Since the late 2010s, many women have been turning to Instagram for mental health care because of limited health care resources and increasing gendered pressures to take care of themselves. Mainstream media were quick to term this phenomenon “Instagram therapy”, creating a moral panic around the dangers of replacing individualized therapy with social media. This is not surprising since women’s emotions and media practices have been historically pathologized under a longstanding gendering of “insanity” in popular culture and discourses. Attending to women’s social media use through the concept of self-care as a media practice, this dissertation shifts the conversation to ask why and how women use Instagram to care for their mental health. The goal of this research is two-fold: 1) to contribute to a deeper and more nuanced understanding of the relationship between women’s mental health and mediation within expanding health and social media landscapes, and 2) to complicate contemporary understandings of the intersections of mental illness, gender and self-care against a backdrop of scarce mental health resources and gendered pressures to self-optimize.

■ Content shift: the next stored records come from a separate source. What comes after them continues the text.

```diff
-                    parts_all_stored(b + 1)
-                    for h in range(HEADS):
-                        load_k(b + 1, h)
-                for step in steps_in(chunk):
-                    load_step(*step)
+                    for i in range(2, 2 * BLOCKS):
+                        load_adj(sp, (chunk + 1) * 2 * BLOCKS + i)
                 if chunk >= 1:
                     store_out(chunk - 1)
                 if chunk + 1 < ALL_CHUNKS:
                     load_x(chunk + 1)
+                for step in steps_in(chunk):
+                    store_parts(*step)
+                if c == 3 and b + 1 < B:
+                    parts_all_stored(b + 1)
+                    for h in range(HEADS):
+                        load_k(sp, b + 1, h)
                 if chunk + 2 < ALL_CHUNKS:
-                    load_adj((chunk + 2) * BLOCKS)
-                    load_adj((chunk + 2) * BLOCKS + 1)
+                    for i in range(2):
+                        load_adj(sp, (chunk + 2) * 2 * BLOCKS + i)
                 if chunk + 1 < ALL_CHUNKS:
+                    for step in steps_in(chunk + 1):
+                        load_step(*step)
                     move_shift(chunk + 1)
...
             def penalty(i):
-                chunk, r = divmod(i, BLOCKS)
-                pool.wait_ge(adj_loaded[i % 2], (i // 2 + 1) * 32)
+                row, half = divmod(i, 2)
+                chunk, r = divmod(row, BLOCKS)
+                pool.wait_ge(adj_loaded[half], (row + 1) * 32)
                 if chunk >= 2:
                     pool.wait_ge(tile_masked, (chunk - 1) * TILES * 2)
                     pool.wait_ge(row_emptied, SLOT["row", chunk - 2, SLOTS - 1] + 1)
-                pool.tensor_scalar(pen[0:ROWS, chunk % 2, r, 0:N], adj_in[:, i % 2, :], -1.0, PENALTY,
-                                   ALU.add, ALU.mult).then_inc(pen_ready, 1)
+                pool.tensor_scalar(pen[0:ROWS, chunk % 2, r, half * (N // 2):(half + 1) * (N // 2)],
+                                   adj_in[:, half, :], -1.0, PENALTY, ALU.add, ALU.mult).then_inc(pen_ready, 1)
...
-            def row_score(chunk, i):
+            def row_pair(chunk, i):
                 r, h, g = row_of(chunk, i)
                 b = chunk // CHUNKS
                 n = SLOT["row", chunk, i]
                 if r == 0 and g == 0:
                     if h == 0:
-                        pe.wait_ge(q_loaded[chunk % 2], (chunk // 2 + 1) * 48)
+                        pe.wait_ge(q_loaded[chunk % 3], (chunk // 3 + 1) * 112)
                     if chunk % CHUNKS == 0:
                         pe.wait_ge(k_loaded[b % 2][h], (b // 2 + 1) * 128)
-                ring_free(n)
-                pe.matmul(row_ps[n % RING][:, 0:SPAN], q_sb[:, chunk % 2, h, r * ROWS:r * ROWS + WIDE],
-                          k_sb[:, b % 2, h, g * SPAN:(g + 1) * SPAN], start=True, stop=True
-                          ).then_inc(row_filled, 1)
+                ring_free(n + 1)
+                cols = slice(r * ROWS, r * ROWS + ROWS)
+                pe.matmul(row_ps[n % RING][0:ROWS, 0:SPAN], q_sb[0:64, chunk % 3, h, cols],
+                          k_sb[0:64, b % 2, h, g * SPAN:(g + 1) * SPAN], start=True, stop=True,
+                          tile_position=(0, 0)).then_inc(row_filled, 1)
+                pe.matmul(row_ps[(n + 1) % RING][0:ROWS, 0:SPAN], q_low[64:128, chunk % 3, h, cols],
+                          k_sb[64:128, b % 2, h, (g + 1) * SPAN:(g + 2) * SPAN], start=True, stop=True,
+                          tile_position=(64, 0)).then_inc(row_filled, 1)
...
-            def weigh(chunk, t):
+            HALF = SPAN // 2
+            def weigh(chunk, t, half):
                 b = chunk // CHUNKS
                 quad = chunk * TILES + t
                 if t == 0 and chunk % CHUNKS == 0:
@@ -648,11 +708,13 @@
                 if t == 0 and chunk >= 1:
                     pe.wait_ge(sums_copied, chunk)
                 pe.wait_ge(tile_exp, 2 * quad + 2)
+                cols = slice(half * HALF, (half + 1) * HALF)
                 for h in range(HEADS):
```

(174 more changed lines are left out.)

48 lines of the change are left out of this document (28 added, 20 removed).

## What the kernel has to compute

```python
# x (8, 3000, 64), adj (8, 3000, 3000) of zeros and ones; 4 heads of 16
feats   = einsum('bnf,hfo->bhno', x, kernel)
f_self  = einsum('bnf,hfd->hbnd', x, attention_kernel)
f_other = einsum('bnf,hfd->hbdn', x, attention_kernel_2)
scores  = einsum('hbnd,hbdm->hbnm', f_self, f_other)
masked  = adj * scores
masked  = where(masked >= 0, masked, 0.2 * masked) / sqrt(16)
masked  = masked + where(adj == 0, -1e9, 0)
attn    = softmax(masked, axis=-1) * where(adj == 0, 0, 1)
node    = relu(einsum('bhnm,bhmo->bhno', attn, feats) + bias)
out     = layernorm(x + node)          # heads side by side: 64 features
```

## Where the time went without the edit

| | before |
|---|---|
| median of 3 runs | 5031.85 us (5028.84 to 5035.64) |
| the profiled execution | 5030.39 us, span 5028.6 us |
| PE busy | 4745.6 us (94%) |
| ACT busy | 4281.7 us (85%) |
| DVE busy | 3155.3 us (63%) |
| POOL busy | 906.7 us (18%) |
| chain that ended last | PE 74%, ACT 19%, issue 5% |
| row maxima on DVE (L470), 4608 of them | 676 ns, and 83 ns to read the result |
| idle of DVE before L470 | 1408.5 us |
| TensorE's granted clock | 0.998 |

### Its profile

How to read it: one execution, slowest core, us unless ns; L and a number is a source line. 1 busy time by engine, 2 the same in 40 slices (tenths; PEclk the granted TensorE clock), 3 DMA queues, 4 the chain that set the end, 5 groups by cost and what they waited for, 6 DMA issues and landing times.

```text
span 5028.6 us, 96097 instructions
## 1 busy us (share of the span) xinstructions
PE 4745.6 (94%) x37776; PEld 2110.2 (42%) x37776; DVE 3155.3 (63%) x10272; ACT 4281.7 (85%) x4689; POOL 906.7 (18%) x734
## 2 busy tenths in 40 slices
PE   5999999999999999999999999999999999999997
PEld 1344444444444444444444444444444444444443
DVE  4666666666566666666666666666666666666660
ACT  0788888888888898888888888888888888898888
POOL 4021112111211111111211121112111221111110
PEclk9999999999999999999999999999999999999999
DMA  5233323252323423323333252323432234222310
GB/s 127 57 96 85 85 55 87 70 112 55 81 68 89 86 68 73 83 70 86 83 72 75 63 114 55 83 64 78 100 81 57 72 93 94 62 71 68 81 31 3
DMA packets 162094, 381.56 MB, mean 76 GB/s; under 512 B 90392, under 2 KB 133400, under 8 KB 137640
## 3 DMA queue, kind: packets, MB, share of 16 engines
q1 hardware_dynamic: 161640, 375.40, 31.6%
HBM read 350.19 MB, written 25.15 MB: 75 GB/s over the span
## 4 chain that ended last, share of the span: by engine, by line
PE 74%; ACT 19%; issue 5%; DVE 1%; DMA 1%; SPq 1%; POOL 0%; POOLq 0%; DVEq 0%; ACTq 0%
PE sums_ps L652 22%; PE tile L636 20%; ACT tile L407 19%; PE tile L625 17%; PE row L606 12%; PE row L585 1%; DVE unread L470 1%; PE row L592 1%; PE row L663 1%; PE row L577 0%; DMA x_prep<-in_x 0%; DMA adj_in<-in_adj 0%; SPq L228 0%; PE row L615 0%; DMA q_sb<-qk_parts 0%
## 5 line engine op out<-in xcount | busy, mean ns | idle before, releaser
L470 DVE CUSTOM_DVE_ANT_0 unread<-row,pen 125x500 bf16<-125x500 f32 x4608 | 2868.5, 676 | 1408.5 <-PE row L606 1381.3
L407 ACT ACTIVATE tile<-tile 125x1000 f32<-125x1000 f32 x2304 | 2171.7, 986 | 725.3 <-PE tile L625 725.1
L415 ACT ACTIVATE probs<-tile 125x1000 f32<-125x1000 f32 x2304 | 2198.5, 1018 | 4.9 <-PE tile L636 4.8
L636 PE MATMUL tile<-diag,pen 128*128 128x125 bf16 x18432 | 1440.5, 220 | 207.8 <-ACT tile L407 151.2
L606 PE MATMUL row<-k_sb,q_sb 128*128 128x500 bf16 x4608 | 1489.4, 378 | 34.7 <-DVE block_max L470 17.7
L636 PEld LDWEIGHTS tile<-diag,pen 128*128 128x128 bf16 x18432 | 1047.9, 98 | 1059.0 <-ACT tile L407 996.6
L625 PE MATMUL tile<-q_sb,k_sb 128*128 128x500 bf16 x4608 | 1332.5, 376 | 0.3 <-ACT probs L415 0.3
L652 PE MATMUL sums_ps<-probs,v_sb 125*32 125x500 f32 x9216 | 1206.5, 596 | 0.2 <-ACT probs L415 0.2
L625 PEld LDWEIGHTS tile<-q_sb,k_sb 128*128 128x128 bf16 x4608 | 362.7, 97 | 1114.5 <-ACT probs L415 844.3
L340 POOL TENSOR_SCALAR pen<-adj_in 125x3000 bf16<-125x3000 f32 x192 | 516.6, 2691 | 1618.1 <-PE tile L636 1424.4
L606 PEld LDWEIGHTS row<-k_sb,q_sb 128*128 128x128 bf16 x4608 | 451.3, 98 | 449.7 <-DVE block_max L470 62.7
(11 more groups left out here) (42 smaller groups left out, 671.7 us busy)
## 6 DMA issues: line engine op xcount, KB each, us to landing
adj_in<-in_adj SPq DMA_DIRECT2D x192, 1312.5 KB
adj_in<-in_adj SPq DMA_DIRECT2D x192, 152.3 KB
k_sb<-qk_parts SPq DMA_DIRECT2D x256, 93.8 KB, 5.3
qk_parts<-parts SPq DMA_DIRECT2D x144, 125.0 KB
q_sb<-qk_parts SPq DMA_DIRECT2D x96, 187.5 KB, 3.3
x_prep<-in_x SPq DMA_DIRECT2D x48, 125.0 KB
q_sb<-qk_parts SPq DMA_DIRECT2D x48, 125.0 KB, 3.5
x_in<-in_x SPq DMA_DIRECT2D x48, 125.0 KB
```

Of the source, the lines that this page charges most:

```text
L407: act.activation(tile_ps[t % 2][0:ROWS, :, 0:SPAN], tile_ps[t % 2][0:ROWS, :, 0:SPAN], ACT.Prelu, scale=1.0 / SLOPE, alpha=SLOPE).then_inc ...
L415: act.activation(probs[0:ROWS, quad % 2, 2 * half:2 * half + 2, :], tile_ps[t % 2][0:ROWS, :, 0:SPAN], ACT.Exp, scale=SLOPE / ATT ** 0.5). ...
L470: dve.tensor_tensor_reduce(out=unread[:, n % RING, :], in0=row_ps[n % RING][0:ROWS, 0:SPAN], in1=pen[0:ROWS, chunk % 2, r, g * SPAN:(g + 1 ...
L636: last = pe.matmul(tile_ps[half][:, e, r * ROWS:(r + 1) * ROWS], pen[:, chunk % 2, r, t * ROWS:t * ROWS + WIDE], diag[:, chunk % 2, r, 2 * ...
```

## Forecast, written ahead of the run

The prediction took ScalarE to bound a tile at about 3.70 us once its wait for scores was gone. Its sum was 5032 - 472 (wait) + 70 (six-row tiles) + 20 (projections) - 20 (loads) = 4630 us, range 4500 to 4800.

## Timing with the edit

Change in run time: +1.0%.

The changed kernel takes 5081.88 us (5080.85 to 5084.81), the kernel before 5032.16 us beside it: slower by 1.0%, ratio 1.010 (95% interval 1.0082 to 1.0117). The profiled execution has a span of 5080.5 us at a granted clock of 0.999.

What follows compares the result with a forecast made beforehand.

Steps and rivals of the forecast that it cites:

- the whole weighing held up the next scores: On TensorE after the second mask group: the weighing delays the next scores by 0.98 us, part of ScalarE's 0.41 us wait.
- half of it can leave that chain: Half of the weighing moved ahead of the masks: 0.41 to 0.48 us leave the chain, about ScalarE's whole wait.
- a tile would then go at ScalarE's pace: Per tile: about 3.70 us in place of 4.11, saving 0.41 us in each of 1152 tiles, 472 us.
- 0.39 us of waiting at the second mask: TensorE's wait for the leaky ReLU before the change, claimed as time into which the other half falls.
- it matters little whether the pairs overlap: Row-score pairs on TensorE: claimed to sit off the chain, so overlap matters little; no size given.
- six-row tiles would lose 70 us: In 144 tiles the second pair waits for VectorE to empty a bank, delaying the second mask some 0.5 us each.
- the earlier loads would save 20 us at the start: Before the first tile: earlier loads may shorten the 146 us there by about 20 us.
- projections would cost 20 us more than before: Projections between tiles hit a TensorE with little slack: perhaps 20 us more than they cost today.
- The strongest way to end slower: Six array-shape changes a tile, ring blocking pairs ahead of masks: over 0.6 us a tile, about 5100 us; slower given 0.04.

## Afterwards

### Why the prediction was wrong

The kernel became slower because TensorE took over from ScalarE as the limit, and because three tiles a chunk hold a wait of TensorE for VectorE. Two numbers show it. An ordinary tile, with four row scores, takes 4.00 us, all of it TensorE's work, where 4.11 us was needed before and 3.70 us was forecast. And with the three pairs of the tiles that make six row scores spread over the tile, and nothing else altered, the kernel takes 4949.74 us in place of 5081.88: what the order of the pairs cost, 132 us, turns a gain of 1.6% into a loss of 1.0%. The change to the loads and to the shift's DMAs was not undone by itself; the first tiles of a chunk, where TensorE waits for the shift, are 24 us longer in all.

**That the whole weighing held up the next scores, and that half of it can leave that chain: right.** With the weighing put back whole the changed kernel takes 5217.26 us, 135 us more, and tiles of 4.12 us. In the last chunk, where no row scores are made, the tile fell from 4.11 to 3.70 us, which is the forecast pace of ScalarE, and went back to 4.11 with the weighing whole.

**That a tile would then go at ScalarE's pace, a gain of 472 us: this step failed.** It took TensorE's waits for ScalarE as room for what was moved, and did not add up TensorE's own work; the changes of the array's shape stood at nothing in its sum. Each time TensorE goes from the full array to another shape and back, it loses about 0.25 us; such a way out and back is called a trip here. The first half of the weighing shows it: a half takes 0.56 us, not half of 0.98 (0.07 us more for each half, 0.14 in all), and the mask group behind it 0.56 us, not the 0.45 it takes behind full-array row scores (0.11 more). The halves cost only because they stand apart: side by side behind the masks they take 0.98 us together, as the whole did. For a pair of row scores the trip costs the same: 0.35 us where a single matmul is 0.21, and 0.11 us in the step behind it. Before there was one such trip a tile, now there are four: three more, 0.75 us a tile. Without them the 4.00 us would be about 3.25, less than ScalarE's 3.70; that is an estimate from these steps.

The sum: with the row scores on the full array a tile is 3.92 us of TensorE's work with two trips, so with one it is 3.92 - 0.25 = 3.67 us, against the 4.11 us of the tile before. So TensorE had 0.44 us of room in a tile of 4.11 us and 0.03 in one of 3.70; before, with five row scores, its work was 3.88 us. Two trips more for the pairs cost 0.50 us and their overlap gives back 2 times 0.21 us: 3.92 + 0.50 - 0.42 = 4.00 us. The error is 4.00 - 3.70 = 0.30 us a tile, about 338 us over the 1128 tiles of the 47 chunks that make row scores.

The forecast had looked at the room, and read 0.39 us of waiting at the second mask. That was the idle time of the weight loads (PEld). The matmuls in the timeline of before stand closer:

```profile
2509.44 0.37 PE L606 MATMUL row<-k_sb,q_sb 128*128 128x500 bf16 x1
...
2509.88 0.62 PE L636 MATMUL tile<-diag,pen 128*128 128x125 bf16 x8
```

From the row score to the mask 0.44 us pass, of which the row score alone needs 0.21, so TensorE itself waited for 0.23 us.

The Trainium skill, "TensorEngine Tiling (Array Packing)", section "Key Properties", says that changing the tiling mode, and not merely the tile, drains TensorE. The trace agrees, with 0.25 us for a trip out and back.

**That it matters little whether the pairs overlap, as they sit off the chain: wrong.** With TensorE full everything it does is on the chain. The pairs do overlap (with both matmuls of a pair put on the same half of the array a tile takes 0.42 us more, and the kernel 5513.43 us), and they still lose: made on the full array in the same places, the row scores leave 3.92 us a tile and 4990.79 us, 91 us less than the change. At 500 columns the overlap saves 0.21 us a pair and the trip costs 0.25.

Through feminist qualitative methods, this dissertation gives voice to fifteen women aged between twenty-two and forty-nine who live with mental illness by documenting their use of Instagram, their motivations as much as their challenges, through in-depth interviews and media go-alongs. Three aims emerge from their stories: 1) to find validation for their experiences, 2) to care for each other, and 3) to find relief in everyday habits. These findings reveal that these women’s use of Instagram is not an alternative to therapy necessarily but adds to their existing (yet limited) resources. As such, they offer more accessible and sustained ways for women to care for themselves as they learn how to live with mental illness. These results reveal the nuanced ways in which women navigate Instagram and negotiate with the platform's affordances, publics and visualities to care for themselves, shedding light on the multiple realities that co-exist in the doing of care. Beyond the topic of mental illness, this dissertation calls for more attention to what we do to care for ourselves while living in a world that is designed to alienate and exclude us; how we create space for ourselves using the tools available to us; how we exist with each other within our complexities, contradictions and frictions as we learn to inhabit our bodymind/worlds.